IVRL / VolRecon

Official code of VolRecon (CVPR 2023)
MIT License
134 stars 15 forks source link

Questions about source views #2

Closed GuangyuWang99 closed 1 year ago

GuangyuWang99 commented 1 year ago

Hi, thanks for the excellent work! Here I have a small question regarding the term 'source views' used in this project.

According to the code, the image to be rendered (denoted as 'gt-color' for brevity) is also included in 'source views', which means that the model aims to aggregate 'gt-color' itself along with some neighbor views to render the 'gt-color'. If this is the case, I wonder how can the efficacy of rgb-render-loss be gauranteed? Since the view transformer simply needs to pick the gt-color and gives zero weights to all other views. However, as suggested in Tab. 4 of the original paper, pure rgb-render-loss still delivers a reasonable result with a chamfer of 2.04.

Could you please clarify more on this point? Thanks in advance!

FangjinhuaWang commented 1 year ago

The training is similar to IBRNet and sparseneus, only neighboring views (i.e. 'source views') are used to render color and depth at a query viewpoint. (i.e. 'reference view')

GuangyuWang99 commented 1 year ago

Sorry for the misunderstanding! After carefully checking the code again, I do find that in training the definition of 'reference view' and 'source views' follows the convention of MVSNet (i.e. 'pair.txt'). When performing geometry reconstruction, the reference-view and source views are jointly taken as inputs (Line 249 & 250 in 'dtu_test_sparse.py'), which is the same as MVS methods. However, the reference view should be removed if we want to test the novel-view synthesis performance, in a way similar to IBRNet.

FangjinhuaWang commented 1 year ago

During sparse reconstruction, we render depth and rgb at a 'virtual' viewpoint that is around a given view. During full view reconstruction, since we evaluate depth map metric and view synthesis (in supp.), we render depth and rgb at the reference view and do not use the gt rgb at reference view (i.e. source view only). These are all discussed in the paper.

SeaBird-Go commented 1 year ago

@FangjinhuaWang , sorry to ask quesions in this closed issue again. I also feel confused about the views. I want to know what the exact meanings of sparse reconstruction and full view reconstruction?
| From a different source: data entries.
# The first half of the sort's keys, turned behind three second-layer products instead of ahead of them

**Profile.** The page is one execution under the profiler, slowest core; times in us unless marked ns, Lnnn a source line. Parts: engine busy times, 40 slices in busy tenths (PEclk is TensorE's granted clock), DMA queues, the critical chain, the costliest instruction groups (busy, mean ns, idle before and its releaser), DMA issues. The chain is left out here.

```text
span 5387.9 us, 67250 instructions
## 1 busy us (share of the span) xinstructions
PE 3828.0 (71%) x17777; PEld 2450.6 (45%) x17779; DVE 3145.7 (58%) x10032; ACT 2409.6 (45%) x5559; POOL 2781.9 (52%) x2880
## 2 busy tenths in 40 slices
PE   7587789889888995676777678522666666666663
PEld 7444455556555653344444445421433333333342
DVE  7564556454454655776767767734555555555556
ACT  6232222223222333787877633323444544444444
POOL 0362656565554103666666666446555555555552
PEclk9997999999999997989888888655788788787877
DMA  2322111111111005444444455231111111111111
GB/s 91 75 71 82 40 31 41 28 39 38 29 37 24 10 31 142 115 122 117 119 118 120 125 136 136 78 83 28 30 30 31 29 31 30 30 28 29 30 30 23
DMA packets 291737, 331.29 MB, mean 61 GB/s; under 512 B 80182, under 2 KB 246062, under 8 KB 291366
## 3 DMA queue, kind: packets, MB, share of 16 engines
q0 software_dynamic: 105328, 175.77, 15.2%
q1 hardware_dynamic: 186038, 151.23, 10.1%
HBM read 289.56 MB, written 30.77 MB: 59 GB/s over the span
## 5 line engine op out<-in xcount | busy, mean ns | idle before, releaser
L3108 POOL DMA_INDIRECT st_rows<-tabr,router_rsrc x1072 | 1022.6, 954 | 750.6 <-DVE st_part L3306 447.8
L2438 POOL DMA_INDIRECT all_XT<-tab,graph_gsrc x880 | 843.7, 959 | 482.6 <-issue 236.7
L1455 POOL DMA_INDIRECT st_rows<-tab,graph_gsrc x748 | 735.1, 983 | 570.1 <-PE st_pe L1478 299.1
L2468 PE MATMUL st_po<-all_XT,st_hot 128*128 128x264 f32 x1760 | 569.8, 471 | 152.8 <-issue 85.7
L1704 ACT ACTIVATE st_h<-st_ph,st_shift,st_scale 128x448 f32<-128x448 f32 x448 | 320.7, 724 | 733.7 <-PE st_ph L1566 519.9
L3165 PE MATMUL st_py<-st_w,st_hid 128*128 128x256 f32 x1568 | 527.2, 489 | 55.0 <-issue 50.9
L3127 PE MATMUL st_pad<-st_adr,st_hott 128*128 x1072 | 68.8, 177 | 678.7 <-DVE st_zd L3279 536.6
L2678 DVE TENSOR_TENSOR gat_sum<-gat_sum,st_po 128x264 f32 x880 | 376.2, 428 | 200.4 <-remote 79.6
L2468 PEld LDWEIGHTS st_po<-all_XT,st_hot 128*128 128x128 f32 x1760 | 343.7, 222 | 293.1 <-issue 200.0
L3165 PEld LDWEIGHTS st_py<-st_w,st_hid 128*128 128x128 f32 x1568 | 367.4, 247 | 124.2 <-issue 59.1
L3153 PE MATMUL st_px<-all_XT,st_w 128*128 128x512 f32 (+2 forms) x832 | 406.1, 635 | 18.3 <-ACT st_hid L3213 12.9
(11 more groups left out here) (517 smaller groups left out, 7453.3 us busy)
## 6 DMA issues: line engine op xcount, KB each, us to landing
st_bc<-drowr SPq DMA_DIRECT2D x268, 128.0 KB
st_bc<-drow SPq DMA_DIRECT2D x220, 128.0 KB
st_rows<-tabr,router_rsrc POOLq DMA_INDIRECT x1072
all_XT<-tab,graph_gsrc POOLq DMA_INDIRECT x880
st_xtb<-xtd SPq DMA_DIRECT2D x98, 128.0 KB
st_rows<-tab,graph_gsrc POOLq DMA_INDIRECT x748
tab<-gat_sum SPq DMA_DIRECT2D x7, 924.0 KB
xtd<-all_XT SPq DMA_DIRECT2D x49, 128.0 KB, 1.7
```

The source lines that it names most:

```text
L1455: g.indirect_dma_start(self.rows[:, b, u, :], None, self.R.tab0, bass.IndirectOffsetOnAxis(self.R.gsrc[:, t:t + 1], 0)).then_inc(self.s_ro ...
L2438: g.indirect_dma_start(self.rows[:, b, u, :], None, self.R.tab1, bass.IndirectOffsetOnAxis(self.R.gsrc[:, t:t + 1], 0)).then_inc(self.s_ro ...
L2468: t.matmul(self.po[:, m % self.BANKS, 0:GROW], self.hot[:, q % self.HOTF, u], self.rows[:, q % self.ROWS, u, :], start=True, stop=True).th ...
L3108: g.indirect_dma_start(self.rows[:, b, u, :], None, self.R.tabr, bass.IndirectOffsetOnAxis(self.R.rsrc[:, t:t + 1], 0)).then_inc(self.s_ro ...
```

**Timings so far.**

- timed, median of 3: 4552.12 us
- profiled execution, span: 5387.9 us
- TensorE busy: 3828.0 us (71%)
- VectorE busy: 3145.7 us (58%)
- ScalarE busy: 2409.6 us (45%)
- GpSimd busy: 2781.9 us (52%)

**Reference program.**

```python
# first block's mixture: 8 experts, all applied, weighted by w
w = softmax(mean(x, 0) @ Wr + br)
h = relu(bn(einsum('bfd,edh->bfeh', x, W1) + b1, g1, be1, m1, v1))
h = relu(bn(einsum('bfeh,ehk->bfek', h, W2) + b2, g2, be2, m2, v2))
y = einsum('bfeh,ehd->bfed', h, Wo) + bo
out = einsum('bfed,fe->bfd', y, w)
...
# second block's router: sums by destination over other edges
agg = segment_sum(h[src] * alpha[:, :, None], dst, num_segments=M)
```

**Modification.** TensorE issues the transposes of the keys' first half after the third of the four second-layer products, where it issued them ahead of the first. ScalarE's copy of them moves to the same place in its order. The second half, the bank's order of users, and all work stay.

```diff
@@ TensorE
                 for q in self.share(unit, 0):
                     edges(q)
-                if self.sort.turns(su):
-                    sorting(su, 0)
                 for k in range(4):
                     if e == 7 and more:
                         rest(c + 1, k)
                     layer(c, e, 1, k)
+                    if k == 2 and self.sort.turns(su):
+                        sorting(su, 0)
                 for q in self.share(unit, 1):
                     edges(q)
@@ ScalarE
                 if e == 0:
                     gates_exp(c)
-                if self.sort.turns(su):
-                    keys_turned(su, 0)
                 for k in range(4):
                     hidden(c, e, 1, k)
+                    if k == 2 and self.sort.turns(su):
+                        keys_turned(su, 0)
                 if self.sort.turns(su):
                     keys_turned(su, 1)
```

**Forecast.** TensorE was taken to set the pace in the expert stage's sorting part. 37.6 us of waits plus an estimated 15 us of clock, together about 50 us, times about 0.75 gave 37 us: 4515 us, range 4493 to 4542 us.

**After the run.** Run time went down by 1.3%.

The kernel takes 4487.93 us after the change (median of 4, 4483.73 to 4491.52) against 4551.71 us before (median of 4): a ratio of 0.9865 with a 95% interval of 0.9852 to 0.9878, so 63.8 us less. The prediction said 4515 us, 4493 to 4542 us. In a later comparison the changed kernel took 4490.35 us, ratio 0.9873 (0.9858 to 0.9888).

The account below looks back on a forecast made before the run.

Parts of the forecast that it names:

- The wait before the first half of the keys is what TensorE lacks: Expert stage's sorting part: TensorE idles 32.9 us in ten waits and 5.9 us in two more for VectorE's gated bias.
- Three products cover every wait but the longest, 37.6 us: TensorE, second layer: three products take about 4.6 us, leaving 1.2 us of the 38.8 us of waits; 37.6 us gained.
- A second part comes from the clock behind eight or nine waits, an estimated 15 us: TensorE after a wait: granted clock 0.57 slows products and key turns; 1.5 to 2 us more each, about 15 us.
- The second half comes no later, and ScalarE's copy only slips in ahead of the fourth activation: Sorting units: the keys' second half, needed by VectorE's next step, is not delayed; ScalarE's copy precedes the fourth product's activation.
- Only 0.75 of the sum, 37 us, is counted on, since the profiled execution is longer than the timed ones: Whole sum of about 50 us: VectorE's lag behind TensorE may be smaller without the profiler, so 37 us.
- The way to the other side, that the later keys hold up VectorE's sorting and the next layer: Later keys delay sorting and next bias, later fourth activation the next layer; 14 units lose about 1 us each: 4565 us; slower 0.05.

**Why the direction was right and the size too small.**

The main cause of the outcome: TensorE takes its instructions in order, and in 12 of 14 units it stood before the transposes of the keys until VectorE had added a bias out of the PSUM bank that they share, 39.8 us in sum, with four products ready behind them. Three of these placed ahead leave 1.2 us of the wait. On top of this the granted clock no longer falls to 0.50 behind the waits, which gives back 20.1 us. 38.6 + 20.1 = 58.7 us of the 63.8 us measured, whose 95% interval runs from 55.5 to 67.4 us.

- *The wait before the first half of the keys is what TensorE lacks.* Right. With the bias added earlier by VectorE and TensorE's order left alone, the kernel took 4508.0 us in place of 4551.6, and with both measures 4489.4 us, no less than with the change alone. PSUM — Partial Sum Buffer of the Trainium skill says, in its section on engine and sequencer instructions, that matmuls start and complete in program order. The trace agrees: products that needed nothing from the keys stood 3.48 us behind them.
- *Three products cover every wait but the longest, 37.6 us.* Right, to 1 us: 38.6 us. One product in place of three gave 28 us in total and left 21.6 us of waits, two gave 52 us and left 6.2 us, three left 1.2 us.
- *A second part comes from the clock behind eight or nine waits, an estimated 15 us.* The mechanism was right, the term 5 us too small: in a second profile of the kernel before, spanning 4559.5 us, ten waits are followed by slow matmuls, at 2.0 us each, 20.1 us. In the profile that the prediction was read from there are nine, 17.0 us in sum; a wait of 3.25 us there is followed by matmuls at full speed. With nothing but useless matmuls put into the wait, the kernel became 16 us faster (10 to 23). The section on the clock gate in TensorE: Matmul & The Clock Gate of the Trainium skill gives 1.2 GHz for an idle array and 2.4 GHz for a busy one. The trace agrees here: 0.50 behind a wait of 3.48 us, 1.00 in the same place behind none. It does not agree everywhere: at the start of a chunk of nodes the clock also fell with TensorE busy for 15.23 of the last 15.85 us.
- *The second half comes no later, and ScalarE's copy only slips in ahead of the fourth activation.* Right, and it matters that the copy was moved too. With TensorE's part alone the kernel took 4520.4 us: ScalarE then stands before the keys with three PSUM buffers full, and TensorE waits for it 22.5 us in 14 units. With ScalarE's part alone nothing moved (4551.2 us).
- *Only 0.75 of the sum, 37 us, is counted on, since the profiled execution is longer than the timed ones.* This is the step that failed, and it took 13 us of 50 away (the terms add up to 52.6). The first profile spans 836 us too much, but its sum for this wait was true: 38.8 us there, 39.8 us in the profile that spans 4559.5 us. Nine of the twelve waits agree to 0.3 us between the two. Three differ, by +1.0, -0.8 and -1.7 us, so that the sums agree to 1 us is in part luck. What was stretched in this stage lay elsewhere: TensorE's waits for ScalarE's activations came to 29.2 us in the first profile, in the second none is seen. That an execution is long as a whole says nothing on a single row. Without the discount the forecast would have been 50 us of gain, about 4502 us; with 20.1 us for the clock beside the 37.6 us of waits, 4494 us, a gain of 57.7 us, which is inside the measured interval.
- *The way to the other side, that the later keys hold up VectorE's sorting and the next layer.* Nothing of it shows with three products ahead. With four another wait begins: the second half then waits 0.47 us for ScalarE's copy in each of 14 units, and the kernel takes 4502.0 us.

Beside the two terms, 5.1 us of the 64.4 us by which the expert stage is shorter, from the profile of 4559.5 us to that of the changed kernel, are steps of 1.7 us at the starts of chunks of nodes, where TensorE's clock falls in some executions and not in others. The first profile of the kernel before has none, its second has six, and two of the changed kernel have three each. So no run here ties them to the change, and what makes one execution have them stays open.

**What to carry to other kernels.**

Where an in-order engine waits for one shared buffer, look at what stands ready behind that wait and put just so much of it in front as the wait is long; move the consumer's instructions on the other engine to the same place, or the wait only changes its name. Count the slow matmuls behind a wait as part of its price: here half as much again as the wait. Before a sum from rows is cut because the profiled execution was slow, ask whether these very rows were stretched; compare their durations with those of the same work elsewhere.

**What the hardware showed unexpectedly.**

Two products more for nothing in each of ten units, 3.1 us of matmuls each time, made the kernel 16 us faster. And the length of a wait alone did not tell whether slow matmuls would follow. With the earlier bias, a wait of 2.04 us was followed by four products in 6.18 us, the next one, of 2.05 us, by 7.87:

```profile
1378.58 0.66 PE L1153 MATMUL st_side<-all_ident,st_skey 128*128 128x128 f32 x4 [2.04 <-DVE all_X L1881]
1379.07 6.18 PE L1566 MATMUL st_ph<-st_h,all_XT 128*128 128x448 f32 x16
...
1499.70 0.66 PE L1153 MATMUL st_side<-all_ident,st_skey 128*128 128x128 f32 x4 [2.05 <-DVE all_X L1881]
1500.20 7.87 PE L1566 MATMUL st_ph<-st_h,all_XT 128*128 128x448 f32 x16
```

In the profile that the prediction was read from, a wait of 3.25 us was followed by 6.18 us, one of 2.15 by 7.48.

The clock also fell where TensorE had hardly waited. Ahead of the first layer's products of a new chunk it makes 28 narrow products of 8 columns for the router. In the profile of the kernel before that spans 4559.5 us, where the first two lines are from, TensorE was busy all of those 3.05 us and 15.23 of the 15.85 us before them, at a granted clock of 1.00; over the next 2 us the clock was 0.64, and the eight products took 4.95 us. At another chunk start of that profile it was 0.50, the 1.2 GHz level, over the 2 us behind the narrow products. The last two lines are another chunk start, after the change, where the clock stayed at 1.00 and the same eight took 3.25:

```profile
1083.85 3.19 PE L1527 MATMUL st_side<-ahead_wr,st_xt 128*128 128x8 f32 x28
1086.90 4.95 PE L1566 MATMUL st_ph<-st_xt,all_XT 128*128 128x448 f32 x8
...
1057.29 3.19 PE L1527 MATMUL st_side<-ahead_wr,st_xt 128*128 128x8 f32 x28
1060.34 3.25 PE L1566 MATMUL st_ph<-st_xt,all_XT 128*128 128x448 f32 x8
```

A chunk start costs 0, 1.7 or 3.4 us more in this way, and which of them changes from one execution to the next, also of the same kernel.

From the paper, I know the sparse reconstruction means we only use very few (3 in paper) to reconstruct the mesh. But the mesh maybe not a 360 degree complete mesh, right?

And from the Sec. 4.2, I guess the full view reconstruction means you use all of the 49 depth maps, and then fuse them into a point cloud to compute the metrics. But in the novel view syntheis (in supp.), you mentioned that you only use 4 input views to do rendering using the same dataset settings as full view reconstruction. So what the meanings of the 4 input views?

FangjinhuaWang commented 1 year ago

Let's say the 49 viewpoints are: I0, I1, ... I48. In full view reconstruction, we render rgb and depth at each viewpoint. During rendering for each viewpoint, we choose 4 source views as input. For example, when rendering I0, we may use the four known images I1, I2, I3 and I4. When rendering I10, we may use another set of known images, e.g. I8, I9, I11, I12. In experiment, we use the four views with highest view selection score.

SeaBird-Go commented 1 year ago

Thanks for your quickly reply! It makes me understand the full view reconstruction very well.

BTW, during the sparse view reconstruction, you only use 3 input views, and try to fit the SRDF to infer the rendering rgb and depth maps. So I want to ask why you need to define a virtual rendering viewpoint by shifting the original camera coordinate frame for d = 25mm along its x-axis. Just to validate whether the learned model could adapt to different viewpoints?

FangjinhuaWang commented 1 year ago

If we render at a given viewpoint I_0, then the projected 2D features in this viewpoint will always be the same for all samples along a ray. Since the pipeline is similar as novel view synthesis, we need to render at 'novel viewpoints'. The offset d=25mm is randomly chosen and is reasonable to form a stereo rig. If d is too large, then there will exist huge occlusion. You can adjust this value, render more virtual views and then fuse all of the depth maps.